### Your objective
Give back the material word for word, every line included.

### Records supplied
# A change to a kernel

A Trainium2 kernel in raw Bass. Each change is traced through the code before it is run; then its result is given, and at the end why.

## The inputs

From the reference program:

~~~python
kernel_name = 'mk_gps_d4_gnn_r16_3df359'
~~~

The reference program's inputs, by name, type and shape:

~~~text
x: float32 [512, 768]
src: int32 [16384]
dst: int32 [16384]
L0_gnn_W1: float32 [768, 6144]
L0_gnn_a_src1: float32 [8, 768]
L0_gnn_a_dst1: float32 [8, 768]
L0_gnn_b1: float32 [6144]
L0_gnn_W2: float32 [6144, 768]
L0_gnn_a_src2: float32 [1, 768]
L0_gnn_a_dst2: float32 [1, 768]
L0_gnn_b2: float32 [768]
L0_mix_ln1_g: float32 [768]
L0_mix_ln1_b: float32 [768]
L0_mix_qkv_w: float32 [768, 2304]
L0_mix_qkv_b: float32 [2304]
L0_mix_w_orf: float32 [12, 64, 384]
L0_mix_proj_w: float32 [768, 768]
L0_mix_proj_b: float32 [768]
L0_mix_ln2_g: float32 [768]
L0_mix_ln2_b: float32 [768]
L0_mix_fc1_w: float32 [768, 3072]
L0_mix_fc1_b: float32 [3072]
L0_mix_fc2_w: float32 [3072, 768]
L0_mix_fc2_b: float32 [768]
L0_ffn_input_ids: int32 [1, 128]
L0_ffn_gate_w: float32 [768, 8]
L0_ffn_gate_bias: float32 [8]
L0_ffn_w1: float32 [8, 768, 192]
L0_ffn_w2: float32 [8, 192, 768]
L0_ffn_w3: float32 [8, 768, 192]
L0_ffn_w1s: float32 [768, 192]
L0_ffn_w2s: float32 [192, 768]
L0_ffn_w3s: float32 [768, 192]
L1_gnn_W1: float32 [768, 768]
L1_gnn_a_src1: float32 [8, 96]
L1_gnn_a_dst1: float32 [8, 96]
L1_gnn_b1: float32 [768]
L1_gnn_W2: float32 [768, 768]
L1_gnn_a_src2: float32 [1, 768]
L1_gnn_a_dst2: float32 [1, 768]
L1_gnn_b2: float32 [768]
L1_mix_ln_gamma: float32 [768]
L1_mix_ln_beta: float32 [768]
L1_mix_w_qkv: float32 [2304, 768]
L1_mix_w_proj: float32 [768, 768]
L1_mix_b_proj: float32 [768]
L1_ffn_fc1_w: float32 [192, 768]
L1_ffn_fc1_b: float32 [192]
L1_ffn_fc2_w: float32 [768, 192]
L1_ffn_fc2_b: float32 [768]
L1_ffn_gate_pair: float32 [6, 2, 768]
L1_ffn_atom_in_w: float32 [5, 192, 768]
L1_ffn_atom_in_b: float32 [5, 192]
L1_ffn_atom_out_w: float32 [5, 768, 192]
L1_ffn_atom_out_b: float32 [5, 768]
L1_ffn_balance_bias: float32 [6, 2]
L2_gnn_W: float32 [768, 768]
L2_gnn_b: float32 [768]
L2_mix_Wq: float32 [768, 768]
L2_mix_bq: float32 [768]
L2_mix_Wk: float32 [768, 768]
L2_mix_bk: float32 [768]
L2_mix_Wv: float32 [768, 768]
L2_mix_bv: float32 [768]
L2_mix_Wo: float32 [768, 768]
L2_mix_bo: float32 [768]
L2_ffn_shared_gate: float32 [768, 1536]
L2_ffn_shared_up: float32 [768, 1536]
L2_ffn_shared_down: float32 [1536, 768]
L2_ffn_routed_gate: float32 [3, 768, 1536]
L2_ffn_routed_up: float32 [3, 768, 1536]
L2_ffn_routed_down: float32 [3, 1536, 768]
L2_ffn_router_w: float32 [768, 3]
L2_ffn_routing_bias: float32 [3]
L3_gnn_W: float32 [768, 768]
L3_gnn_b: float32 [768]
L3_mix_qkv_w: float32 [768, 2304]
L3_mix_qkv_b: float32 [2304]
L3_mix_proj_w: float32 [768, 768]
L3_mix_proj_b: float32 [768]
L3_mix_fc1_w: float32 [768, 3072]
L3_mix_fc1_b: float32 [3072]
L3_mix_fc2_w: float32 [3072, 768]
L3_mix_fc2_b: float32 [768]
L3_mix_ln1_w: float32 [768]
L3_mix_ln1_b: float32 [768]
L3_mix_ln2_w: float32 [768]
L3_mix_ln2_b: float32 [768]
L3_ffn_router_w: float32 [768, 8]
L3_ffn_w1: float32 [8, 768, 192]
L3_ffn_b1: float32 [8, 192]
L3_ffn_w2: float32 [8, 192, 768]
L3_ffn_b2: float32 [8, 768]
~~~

### Solution to the exercise
# A change to a kernel

A Trainium2 kernel in raw Bass. Each change is traced through the code before it is run; then its result is given, and at the end why.

## The inputs

From the reference program:

~~~python
kernel_name = 'mk_gps_d4_gnn_r16_3df359'
~~~

The reference program's inputs, by name, type and shape:

~~~text
x: float32 [512, 768]
src: int32 [16384]
dst: int32 [16384]
L0_gnn_W1: float32 [768, 6144]
L0_gnn_a_src1: float32 [8, 768]
L0_gnn_a_dst1: float32 [8, 768]
L0_gnn_b1: float32 [6144]
L0_gnn_W2: float32 [6144, 768]
L0_gnn_a_src2: float32 [1, 768]
L0_gnn_a_dst2: float32 [1, 768]
L0_gnn_b2: float32 [768]
L0_mix_ln1_g: float32 [768]
L0_mix_ln1_b: float32 [768]
L0_mix_qkv_w: float32 [768, 2304]
L0_mix_qkv_b: float32 [2304]
L0_mix_w_orf: float32 [12, 64, 384]
L0_mix_proj_w: float32 [768, 768]
L0_mix_proj_b: float32 [768]
L0_mix_ln2_g: float32 [768]
L0_mix_ln2_b: float32 [768]
L0_mix_fc1_w: float32 [768, 3072]
L0_mix_fc1_b: float32 [3072]
L0_mix_fc2_w: float32 [3072, 768]
L0_mix_fc2_b: float32 [768]
L0_ffn_input_ids: int32 [1, 128]
L0_ffn_gate_w: float32 [768, 8]
L0_ffn_gate_bias: float32 [8]
L0_ffn_w1: float32 [8, 768, 192]
L0_ffn_w2: float32 [8, 192, 768]
L0_ffn_w3: float32 [8, 768, 192]
L0_ffn_w1s: float32 [768, 192]
L0_ffn_w2s: float32 [192, 768]
L0_ffn_w3s: float32 [768, 192]
L1_gnn_W1: float32 [768, 768]
L1_gnn_a_src1: float32 [8, 96]
L1_gnn_a_dst1: float32 [8, 96]
L1_gnn_b1: float32 [768]
L1_gnn_W2: float32 [768, 768]
L1_gnn_a_src2: float32 [1, 768]
L1_gnn_a_dst2: float32 [1, 768]
L1_gnn_b2: float32 [768]
L1_mix_ln_gamma: float32 [768]
L1_mix_ln_beta: float32 [768]
L1_mix_w_qkv: float32 [2304, 768]
L1_mix_w_proj: float32 [768, 768]
L1_mix_b_proj: float32 [768]
L1_ffn_fc1_w: float32 [192, 768]
L1_ffn_fc1_b: float32 [192]
L1_ffn_fc2_w: float32 [768, 192]
L1_ffn_fc2_b: float32 [768]
L1_ffn_gate_pair: float32 [6, 2, 768]
L1_ffn_atom_in_w: float32 [5, 192, 768]
L1_ffn_atom_in_b: float32 [5, 192]
L1_ffn_atom_out_w: float32 [5, 768, 192]
L1_ffn_atom_out_b: float32 [5, 768]
L1_ffn_balance_bias: float32 [6, 2]
L2_gnn_W: float32 [768, 768]
L2_gnn_b: float32 [768]
L2_mix_Wq: float32 [768, 768]
L2_mix_bq: float32 [768]
L2_mix_Wk: float32 [768, 768]
L2_mix_bk: float32 [768]
L2_mix_Wv: float32 [768, 768]
L2_mix_bv: float32 [768]
L2_mix_Wo: float32 [768, 768]
L2_mix_bo: float32 [768]
L2_ffn_shared_gate: float32 [768, 1536]
L2_ffn_shared_up: float32 [768, 1536]
L2_ffn_shared_down: float32 [1536, 768]
L2_ffn_routed_gate: float32 [3, 768, 1536]
L2_ffn_routed_up: float32 [3, 768, 1536]
L2_ffn_routed_down: float32 [3, 1536, 768]
L2_ffn_router_w: float32 [768, 3]
L2_ffn_routing_bias: float32 [3]
L3_gnn_W: float32 [768, 768]
L3_gnn_b: float32 [768]
L3_mix_qkv_w: float32 [768, 2304]
L3_mix_qkv_b: float32 [2304]
L3_mix_proj_w: float32 [768, 768]
L3_mix_proj_b: float32 [768]
L3_mix_fc1_w: float32 [768, 3072]
L3_mix_fc1_b: float32 [3072]
L3_mix_fc2_w: float32 [3072, 768]
L3_mix_fc2_b: float32 [768]
L3_mix_ln1_w: float32 [768]
L3_mix_ln1_b: float32 [768]
L3_mix_ln2_w: float32 [768]
L3_mix_ln2_b: float32 [768]
L3_ffn_router_w: float32 [768, 8]
L3_ffn_w1: float32 [8, 768, 192]
L3_ffn_b1: float32 [8, 192]
L3_ffn_w2: float32 [8, 192, 768]
L3_ffn_b2: float32 [8, 768]
~~~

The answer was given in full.